Long chains of monosaccharides linked by glycosidic bonds. Examples: starch, glycogen, cellulose, and chitin.

Starch and Glycogen

Both made of α-glucose; helical, energy storage polysaccharides. Starch (plants) and glycogen (animals) are easily digested.

Cellulose

Structural polymer of β-glucose; forms microfibrils in plant cell walls. Linear, strong hydrogen bonding; indigestible by most animals.

Chitin

Polymer of β-glucose with nitrogen groups; forms exoskeletons of arthropods and fungal cell walls; hydrophobic and strong.

Energy Storage vs Structure (Animals vs Plants)

Energy storage: Glycogen (animals), Starch (plants).

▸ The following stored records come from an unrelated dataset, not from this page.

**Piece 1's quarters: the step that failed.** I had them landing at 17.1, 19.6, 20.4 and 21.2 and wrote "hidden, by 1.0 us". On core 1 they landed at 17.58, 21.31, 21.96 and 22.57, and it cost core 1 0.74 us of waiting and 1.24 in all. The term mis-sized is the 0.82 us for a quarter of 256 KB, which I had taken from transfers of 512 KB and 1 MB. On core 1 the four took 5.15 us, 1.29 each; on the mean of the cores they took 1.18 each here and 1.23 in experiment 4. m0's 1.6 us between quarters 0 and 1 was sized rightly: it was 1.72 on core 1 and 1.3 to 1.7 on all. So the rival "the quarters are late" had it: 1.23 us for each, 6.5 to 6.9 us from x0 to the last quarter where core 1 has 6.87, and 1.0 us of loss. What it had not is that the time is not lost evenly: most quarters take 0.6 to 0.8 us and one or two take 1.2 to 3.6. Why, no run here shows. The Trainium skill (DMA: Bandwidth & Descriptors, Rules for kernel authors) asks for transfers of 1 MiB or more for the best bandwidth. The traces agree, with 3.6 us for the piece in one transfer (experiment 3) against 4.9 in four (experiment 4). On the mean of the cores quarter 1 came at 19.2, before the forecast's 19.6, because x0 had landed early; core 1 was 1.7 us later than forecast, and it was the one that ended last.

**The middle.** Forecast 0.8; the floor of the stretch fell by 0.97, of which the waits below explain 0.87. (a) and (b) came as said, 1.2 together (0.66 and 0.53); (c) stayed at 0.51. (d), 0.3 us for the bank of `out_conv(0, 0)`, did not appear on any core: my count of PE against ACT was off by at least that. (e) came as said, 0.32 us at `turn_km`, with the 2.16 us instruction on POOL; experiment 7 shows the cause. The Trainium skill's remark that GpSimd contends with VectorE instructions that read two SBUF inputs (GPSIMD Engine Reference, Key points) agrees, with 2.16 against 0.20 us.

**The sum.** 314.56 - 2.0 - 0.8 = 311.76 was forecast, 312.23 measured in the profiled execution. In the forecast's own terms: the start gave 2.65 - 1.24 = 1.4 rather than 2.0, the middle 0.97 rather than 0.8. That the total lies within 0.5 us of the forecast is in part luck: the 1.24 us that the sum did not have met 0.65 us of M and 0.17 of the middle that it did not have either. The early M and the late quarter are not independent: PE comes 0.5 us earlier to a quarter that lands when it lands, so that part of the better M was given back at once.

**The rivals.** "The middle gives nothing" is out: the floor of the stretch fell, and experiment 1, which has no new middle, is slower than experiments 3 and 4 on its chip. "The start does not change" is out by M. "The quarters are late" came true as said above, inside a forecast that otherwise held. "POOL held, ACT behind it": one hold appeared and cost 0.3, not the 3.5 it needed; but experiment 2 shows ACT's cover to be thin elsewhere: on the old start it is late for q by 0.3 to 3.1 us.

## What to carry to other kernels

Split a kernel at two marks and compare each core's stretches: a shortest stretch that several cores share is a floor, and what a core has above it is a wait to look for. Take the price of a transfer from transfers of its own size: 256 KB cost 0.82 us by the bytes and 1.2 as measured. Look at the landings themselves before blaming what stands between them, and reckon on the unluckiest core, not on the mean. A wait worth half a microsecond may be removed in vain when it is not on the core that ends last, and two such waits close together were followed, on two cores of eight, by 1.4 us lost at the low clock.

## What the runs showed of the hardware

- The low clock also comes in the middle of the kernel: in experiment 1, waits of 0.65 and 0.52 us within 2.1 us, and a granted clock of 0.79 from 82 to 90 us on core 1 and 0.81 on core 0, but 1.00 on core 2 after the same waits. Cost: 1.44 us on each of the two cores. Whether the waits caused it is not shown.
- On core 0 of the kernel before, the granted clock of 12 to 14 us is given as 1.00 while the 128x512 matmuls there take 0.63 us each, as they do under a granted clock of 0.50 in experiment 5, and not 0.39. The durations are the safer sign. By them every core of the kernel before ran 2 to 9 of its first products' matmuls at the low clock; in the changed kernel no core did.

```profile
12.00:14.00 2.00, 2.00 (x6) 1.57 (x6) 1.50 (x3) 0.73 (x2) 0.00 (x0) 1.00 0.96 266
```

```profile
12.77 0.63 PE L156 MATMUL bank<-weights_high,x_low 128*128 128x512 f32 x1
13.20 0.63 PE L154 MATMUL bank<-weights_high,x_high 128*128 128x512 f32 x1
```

Structure: Chitin (animals), Cellulose (plants).

Blood Group Antigens

Carbohydrate-based cell surface markers that identify self vs foreign cells; essential for matching blood types.

Glycolysis

Universal 10-step pathway using the same 10 enzymes in all eukaryotes to metabolize glucose.

Disaccharides

Two monosaccharides joined via dehydration forming a glycosidic linkage (e.g., maltose, sucrose, lactose).

Protein Functions

Enzymatic – catalyze reactions; Defensive – antibodies; Storage – amino acids; Transport – hemoglobin; Hormonal – insulin; Receptor – nerve signals; Contractile/Motor – cilia/flagella; Structural – keratin/collagen.

Amino Acids

Monomers with an amino group, carboxyl group, hydrogen atom, and R-group (side chain). R-groups can be nonpolar, polar, or charged (acidic/basic).

Polypeptides

Chains of amino acids linked by peptide bonds. The polypeptide backbone is formed through dehydration synthesis.

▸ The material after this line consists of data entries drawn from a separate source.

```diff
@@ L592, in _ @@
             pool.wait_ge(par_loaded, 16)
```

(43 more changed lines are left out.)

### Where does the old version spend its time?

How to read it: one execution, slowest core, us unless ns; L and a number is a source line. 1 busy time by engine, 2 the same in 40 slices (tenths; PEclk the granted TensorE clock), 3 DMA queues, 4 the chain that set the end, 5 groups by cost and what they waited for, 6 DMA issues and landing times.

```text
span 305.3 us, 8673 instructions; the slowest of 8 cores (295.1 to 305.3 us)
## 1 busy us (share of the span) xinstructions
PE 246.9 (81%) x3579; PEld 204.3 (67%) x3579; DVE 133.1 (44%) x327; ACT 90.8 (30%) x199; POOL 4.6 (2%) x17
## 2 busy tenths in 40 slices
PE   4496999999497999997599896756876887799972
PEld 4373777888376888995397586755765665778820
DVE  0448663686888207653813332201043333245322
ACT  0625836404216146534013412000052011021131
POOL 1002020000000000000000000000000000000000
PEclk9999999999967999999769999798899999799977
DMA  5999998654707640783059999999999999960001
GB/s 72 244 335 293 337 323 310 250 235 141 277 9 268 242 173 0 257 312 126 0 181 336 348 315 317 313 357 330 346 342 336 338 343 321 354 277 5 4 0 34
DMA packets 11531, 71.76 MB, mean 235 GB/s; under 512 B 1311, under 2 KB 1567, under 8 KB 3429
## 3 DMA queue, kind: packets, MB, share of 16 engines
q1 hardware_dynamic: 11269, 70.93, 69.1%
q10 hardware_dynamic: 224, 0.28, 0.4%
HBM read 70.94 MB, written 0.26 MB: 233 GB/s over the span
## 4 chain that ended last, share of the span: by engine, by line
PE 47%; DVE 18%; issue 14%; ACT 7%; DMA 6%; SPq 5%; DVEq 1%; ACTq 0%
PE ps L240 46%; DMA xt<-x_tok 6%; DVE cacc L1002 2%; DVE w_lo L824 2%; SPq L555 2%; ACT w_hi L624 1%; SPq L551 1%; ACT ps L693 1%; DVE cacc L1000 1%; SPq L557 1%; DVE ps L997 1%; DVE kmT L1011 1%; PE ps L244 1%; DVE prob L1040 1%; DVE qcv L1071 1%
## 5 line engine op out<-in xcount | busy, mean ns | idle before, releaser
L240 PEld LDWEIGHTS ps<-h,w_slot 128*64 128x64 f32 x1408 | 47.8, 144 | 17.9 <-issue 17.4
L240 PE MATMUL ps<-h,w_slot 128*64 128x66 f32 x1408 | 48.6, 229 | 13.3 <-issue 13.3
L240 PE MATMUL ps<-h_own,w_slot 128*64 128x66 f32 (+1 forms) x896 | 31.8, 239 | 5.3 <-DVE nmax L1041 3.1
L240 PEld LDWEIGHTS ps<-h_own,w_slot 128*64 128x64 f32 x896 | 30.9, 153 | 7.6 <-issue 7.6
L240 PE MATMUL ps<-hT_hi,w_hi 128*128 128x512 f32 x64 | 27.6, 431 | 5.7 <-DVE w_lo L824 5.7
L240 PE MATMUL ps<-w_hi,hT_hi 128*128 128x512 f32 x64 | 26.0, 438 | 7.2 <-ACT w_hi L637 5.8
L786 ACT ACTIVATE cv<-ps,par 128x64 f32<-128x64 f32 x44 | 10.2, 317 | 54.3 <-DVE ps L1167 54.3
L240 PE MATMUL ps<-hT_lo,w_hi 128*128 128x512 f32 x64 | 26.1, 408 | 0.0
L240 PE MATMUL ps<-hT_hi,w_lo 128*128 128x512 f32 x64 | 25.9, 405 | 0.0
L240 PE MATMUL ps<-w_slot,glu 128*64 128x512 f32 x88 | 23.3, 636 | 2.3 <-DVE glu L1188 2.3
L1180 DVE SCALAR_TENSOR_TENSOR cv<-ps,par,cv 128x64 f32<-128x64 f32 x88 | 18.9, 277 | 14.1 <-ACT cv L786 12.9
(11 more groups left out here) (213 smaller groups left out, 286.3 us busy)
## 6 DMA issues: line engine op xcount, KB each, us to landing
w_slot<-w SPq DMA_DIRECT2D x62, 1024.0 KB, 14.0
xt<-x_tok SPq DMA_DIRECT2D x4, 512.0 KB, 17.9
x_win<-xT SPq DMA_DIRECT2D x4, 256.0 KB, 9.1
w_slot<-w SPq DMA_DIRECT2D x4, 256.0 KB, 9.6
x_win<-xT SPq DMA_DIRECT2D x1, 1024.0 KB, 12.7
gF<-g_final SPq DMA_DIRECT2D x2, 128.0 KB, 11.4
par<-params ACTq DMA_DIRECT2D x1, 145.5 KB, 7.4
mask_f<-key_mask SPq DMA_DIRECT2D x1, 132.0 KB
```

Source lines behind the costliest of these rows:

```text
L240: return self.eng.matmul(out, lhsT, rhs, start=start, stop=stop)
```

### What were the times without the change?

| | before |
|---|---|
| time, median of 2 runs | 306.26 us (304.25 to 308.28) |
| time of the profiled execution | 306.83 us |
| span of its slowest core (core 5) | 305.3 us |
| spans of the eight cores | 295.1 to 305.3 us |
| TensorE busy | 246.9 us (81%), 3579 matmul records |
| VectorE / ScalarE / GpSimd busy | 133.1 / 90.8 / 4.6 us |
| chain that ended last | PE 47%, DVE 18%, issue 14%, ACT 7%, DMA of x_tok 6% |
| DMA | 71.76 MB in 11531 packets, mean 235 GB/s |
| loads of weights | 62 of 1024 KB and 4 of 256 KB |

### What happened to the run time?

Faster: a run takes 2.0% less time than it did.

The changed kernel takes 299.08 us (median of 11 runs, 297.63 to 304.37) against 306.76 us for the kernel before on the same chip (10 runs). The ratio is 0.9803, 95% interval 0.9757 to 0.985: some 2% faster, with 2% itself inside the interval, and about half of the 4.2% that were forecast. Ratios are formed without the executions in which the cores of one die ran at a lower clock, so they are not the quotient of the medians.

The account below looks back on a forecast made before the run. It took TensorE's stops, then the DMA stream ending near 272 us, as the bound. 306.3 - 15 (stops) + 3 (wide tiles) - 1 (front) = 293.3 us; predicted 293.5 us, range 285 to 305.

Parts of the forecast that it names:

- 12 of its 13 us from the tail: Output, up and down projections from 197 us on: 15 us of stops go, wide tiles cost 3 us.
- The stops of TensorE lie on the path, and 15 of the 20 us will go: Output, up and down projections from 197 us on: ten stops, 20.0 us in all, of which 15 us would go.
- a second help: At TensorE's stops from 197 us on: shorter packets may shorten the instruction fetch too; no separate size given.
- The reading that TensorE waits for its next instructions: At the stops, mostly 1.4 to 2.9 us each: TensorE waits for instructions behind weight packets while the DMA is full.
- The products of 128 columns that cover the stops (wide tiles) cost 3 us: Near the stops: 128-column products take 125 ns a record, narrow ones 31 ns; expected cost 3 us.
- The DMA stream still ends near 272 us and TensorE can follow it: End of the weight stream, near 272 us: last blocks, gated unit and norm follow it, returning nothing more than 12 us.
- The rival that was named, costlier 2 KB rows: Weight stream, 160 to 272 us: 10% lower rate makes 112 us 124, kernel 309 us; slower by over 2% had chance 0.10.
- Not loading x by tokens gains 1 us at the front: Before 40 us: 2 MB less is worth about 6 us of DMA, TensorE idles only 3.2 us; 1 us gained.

Protein Shape and Function

Function depends on 3D shape determined by amino acid sequence. Proteins can be globular (spherical) or fibrous (elongated).

Primary Structure

Linear amino acid sequence determined by genetic information. Dictates all higher protein structure.

Secondary Structure

Coils and folds from hydrogen bonding in the backbone; forms α-helices and β-pleated sheets.

Tertiary Structure

Overall 3D shape from side-chain interactions: hydrophobic interactions, hydrogen bonds, ionic bonds, disulfide bridges.

Quaternary Structure

Association of two or more polypeptides. Examples: Collagen (triple helix) and Hemoglobin (4 subunits with heme groups).

Chaperone Proteins

Assist folding by creating a hydrophilic environment for proper 3D shape formation.

Leventhal’s Paradox

There are ~10^300 possible protein conformations; proteins fold spontaneously to their lowest energy state.

Misfolded Proteins

Lead to diseases like Alzheimer’s and Cystic Fibrosis when folding goes wrong.

Sickle Cell Mutation

Single amino acid change (glutamic acid → valine) in hemoglobin changes structure, causing red blood cells to clump and reduce oxygen flow.